La guerre de 1635 vint encore ajouter de nouvelles ruines au vieux manoir.

La dernière tour se voyait encore au commencement de notre siècle, avec quelques restes de maçonnerie.

En 1709 pendant l’occupation du pays par les armées du duc de Villars et celle des alliés, la contrée fut désolée par des maladies graves et meurtrières. Le curé de Beaufort nous en a conservé un souvenir.

« Je, Nicolas Deleau, prestre curé de cette paroisse certifie à toute la postérité que depuis le mois d’avril 1709, jusqu’au 15è du mois de novembre 1710 les maladies et la mortalité y furent si grandes et si fréquentes, qu’après une longue maladie que j’eu aussi, je n’ai peut que m’informer à peu près du jour et des mois que moururent tous ceux et celles que voici enregistrés, étant pour lors sous la presse de deux armées, de celle des Hollandois étant campées depuis Saint-Eloy jusques et passé Aubygny et celle des Français étant campée à Barly s’étendant depuis Montenescourt jusqu’à Frévent, qui nous ravagèrent ici si bien l’une que l’autre. Sortant de Tannée 1709 que l’hiver fut si long et si rigoureux que tous les blés manquèrent ; les pauvres peuples ayant été.obligés de manger du pain d’Avoine….. » (Registres de Catholicité)

Et plus loin, les misères de la guerre!

« L’an 1710, N. Deleau étant curé de ceste paroisse de Beaufort, les Hollandais ont pillé ceste paroisse et l’église où ils ont tout brisez, tout pillez, tout deschirez, tout emportez jusques au registre des baptêmes, des morts et des confirmés. N. Deleau, curé. »

La Révolution de 1793 renversa l’église et le vieux manoir devint un champ.

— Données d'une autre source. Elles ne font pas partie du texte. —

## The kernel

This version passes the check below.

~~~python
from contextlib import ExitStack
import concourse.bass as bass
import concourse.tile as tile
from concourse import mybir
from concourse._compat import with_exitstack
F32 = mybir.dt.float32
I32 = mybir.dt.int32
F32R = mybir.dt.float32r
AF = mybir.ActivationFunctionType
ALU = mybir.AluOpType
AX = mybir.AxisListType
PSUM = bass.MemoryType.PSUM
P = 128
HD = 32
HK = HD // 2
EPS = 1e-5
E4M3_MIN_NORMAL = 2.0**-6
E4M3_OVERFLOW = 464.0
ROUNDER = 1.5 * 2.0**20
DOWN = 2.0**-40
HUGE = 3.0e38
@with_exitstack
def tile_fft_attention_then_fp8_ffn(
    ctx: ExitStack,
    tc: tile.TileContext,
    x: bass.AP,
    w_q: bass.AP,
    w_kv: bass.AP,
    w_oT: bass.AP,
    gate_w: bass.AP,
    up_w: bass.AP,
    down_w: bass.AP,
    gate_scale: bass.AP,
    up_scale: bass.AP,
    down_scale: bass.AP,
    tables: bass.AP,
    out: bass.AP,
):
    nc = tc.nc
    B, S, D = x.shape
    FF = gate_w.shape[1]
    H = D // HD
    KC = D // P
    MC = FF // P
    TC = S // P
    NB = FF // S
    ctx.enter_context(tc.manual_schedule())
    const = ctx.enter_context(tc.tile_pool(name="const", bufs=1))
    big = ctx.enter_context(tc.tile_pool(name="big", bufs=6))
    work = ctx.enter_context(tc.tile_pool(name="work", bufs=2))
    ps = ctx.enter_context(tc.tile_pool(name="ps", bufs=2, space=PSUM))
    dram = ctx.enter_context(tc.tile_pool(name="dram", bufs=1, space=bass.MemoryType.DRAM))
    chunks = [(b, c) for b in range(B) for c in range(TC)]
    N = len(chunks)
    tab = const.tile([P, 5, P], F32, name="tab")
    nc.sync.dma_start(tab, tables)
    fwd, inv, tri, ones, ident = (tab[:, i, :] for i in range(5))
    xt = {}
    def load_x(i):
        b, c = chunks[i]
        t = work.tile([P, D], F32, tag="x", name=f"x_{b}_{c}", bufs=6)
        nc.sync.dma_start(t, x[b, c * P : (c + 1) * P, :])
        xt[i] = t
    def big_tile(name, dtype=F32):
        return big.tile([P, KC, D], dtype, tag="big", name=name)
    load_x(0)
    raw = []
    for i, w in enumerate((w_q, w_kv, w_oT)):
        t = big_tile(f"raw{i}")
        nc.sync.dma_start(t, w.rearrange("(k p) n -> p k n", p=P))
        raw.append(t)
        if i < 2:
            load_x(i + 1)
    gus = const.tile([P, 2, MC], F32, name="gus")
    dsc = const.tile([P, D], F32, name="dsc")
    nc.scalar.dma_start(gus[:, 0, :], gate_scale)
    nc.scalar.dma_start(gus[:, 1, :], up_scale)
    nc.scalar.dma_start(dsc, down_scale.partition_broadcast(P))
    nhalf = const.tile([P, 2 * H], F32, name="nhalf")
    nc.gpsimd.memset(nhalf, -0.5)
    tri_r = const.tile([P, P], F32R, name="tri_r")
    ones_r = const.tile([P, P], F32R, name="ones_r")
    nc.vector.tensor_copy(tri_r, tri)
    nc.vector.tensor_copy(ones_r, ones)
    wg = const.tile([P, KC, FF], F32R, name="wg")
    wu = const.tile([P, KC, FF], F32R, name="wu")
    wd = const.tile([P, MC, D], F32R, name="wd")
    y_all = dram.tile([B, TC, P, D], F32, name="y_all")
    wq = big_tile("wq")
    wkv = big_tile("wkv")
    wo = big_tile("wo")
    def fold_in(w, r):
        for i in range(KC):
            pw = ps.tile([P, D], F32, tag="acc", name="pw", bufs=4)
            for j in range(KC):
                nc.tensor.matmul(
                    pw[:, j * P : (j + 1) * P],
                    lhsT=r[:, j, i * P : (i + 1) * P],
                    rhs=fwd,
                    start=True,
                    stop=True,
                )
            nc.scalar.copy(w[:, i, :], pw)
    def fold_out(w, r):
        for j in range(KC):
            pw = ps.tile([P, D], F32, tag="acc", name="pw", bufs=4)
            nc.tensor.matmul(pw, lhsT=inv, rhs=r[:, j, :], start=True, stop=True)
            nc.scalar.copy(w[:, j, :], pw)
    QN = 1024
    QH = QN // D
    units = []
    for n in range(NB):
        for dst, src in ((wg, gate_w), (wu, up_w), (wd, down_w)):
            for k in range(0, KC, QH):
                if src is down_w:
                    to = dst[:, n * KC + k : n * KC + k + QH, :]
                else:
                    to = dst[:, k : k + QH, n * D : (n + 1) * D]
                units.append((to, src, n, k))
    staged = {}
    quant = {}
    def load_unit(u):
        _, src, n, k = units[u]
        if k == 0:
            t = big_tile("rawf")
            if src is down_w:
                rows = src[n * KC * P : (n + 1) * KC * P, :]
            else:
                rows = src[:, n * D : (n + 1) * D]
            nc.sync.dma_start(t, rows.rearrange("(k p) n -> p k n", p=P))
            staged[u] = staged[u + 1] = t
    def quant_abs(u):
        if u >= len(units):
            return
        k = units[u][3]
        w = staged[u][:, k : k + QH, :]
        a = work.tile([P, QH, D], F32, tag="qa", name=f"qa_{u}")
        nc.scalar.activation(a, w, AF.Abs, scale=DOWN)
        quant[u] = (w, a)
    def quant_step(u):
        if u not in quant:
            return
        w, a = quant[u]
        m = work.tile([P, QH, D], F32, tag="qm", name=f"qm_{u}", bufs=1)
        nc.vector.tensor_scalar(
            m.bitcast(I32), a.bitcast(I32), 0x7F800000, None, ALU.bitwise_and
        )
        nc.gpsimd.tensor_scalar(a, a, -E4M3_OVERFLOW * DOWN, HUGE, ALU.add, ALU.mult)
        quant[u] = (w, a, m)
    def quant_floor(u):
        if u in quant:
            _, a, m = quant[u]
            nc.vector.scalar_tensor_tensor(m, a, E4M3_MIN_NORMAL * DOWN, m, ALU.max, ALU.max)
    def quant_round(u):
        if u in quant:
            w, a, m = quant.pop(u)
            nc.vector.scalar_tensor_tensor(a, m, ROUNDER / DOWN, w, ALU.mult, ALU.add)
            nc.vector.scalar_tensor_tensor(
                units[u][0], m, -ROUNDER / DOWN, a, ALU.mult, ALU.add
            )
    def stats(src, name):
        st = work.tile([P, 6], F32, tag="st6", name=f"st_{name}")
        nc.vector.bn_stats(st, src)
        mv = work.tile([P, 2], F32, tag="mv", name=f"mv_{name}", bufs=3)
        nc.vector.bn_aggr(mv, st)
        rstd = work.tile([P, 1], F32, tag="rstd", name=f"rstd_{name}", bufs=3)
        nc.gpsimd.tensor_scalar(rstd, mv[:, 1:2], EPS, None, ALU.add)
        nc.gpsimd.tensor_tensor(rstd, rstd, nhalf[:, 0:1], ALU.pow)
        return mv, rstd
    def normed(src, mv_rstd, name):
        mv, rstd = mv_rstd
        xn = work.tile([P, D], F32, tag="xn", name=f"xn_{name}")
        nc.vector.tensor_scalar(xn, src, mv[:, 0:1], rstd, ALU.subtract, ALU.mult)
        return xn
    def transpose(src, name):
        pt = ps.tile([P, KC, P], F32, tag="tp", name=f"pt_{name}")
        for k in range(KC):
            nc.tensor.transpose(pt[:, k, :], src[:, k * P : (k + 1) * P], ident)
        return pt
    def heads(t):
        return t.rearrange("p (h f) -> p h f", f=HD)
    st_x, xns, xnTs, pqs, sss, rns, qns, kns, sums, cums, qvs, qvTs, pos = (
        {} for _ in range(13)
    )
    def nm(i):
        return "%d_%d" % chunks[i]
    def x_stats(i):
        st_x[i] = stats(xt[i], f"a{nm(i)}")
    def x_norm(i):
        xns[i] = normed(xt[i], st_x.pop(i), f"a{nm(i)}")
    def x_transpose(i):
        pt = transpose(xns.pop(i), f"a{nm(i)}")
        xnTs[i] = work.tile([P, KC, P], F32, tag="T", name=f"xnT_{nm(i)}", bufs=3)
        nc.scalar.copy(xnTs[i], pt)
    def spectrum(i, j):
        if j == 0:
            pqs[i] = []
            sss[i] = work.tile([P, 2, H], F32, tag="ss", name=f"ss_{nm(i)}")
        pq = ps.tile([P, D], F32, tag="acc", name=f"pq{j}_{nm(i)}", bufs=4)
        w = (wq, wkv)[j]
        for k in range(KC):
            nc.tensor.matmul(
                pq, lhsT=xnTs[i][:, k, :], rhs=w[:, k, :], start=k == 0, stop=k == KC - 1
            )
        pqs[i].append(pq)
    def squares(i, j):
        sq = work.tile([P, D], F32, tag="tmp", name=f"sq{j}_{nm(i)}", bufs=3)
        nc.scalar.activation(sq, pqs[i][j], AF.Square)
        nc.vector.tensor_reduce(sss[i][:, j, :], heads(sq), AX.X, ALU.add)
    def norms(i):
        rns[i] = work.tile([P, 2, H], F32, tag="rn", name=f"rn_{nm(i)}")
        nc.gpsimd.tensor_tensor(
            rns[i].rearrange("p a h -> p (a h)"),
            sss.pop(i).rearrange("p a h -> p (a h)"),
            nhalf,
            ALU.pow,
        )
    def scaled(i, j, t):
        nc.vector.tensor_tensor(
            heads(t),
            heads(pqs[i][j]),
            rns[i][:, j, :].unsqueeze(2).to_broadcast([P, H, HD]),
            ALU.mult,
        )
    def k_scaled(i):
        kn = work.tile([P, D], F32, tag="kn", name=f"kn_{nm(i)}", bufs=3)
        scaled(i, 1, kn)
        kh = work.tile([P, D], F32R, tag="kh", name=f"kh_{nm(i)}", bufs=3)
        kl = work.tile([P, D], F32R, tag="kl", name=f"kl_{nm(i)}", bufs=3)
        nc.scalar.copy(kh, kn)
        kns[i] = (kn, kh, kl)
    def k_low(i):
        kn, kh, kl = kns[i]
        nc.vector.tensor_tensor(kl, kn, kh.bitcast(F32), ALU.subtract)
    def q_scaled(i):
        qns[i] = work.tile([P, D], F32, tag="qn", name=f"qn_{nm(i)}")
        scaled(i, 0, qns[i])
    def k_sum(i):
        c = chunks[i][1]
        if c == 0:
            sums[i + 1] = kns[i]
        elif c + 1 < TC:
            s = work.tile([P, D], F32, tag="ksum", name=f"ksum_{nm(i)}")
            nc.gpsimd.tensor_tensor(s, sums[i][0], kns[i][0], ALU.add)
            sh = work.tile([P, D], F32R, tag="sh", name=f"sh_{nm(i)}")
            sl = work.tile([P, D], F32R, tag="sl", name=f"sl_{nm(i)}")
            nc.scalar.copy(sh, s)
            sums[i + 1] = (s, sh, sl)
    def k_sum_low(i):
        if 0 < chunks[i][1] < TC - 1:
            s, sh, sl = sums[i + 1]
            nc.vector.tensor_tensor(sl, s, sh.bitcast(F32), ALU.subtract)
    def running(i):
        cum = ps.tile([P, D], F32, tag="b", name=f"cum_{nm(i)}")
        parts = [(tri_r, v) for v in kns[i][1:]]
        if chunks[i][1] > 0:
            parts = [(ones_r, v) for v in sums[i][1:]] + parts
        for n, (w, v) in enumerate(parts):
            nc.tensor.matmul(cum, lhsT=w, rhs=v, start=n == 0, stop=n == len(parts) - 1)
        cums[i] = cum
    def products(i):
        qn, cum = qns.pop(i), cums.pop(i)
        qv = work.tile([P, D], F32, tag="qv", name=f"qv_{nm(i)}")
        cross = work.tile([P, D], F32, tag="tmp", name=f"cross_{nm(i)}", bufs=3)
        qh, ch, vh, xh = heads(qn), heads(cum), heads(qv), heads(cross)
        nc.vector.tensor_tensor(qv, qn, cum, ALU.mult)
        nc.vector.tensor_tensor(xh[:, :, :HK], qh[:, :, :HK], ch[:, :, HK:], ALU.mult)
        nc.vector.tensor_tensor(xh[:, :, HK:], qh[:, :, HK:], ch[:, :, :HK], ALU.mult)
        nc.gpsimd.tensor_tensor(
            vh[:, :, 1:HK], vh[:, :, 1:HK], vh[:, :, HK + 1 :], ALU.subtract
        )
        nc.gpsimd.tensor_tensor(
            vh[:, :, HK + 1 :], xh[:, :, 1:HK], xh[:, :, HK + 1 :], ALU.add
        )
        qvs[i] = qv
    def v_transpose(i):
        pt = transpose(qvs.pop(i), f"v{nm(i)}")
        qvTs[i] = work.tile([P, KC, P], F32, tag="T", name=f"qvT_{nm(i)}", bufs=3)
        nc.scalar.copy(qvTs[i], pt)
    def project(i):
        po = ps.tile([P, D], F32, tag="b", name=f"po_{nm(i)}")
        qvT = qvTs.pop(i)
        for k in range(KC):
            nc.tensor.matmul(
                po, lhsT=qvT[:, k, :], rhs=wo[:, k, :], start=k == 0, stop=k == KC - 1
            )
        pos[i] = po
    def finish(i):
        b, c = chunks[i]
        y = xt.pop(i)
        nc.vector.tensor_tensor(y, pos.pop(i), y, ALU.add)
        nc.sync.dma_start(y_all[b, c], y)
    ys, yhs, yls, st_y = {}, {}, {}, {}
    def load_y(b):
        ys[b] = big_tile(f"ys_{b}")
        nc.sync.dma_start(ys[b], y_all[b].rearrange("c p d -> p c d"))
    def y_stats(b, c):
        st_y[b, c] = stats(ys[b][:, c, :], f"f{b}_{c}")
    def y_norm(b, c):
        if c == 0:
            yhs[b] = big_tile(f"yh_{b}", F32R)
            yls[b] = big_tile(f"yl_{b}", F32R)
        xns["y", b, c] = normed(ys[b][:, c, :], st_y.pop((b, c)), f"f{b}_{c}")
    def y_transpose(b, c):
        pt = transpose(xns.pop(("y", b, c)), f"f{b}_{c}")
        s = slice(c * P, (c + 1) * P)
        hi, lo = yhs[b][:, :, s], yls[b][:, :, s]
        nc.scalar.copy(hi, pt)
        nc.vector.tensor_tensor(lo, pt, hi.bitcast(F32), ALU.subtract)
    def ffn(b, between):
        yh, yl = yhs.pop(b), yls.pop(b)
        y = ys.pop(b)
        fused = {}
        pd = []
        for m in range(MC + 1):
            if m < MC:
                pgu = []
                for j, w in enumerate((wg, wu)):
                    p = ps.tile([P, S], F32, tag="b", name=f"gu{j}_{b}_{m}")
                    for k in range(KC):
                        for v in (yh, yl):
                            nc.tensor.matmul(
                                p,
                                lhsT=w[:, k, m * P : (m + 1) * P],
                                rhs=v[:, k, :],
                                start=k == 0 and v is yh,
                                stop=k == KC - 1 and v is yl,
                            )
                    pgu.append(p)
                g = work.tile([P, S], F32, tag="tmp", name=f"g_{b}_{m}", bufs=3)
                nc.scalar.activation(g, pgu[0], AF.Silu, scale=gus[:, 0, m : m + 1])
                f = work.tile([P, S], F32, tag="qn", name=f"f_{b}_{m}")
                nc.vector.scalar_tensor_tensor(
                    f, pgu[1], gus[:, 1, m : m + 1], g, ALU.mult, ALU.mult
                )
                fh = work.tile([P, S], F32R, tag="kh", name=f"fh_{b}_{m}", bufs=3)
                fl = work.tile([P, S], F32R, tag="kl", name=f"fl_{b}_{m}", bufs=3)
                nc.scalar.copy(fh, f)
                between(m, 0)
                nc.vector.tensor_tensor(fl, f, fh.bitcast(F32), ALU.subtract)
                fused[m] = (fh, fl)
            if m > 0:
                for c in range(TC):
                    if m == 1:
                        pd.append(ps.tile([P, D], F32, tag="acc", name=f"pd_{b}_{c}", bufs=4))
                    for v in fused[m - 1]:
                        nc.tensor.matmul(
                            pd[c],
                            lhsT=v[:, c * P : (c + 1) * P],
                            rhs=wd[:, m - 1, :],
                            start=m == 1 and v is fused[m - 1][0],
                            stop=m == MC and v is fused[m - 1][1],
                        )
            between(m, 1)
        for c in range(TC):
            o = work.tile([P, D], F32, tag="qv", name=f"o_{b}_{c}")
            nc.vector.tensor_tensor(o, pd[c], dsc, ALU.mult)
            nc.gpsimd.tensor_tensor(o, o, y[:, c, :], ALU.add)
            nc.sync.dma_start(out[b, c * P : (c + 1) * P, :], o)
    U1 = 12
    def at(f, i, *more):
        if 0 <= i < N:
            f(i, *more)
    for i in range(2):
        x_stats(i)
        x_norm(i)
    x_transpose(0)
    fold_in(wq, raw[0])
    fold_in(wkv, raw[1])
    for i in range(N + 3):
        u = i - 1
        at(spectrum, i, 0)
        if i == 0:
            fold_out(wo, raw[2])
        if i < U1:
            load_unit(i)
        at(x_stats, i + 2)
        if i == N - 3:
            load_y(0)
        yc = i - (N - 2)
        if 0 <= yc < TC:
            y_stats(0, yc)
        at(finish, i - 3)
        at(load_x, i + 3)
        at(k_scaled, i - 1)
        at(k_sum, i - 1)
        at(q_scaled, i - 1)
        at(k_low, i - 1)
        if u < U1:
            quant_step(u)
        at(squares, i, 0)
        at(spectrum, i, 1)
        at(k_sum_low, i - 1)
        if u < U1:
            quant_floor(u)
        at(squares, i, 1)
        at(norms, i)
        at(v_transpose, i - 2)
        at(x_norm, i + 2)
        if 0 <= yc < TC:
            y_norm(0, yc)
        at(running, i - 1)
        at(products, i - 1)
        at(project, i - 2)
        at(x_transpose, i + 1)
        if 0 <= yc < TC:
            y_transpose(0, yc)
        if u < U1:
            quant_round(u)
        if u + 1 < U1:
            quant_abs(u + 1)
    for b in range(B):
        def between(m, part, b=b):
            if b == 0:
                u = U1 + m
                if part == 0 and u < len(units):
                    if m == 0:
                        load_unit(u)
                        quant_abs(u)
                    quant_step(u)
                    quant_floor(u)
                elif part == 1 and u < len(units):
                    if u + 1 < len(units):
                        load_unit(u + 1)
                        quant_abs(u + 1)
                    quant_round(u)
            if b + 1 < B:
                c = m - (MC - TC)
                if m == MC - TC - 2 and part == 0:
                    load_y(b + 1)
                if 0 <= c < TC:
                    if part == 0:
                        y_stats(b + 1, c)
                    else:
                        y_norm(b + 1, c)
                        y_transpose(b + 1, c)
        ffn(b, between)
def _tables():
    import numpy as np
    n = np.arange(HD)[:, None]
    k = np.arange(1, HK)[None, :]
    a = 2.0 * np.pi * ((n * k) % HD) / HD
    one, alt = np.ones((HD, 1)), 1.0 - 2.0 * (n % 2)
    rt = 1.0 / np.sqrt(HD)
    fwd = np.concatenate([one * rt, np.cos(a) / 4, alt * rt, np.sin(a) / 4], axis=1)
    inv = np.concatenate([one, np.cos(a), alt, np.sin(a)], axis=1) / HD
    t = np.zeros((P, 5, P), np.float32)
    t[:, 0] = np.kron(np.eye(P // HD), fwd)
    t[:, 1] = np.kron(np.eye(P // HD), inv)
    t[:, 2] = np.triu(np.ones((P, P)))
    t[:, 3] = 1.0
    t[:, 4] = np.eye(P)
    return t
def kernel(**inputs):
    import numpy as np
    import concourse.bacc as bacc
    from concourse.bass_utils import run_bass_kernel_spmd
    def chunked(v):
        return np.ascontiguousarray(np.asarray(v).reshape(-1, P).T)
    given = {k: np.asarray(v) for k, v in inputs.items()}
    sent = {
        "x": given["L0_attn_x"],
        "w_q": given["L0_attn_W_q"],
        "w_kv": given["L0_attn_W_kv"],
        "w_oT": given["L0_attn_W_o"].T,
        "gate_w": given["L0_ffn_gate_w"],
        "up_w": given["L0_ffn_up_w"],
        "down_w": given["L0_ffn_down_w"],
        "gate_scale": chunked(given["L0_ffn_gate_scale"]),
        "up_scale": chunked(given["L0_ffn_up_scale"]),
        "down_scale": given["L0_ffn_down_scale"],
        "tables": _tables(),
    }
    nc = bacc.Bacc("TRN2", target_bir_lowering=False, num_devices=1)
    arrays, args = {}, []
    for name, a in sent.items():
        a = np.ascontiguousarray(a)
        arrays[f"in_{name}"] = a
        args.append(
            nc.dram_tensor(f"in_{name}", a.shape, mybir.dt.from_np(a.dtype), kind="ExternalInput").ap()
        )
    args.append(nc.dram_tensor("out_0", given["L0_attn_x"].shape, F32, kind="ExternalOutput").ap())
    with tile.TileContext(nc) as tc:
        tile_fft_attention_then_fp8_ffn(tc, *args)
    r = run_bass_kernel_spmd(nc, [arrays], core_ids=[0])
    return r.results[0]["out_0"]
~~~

En 1858, Beaufort et Blavincourt furent réunis pour ne faire qu’une seule commune sous le nom de Beaufort-Blavincourt.

Archéologie

Un dolmen, des tombeaux romains, des statues en calcaire du moyen-âge recouvertes de peintures et de dorures, la grande pierre tombale des sires de Beauffort ont été exhumés par nos soins.

Une église ancienne était érigée dans les dépendances du château; le chœur renfermait la sépulture de la famille de Beauffort, une large pierre tombale la recouvrait. L’abbaye d’Etrun avait la collation de la cure.

Des fouilles faites sur l’emplacement de l’église, vers 1840, ont mis au jour quelques cercueils en plomb contenant les restes des anciens seigneurs. Parmi eux se trouvait un cœur aussi en plomb avec cette inscription : Anne de Beauffort, princesse de Croy. Son corps avait été inhumé dans l’église de Solre-le-Château, son cœur était à Beaufort.

Beaufort possède un souterrain-refuge, mais des éboulements l’ont obstrué et en interdisent l’accès depuis longtemps. Les paysans de 1553 y auraient sauvé leur vie s’il avait encore été praticable.

Au XVè siècle un moulin fut érigé dans des proportions remarquables. Samotte domine tout le pays. A la porte méridionale est une belle clef de voûte où se voient les armes de Beauffort, celles de Croy-Solre sont sculptées au-dessus de la porte septentrionale.

Beaufort possède aujourd’hui une modeste église relevée par les soins de son curé, M. Dubois et placée sous le vocable de la Sainte-Trinité.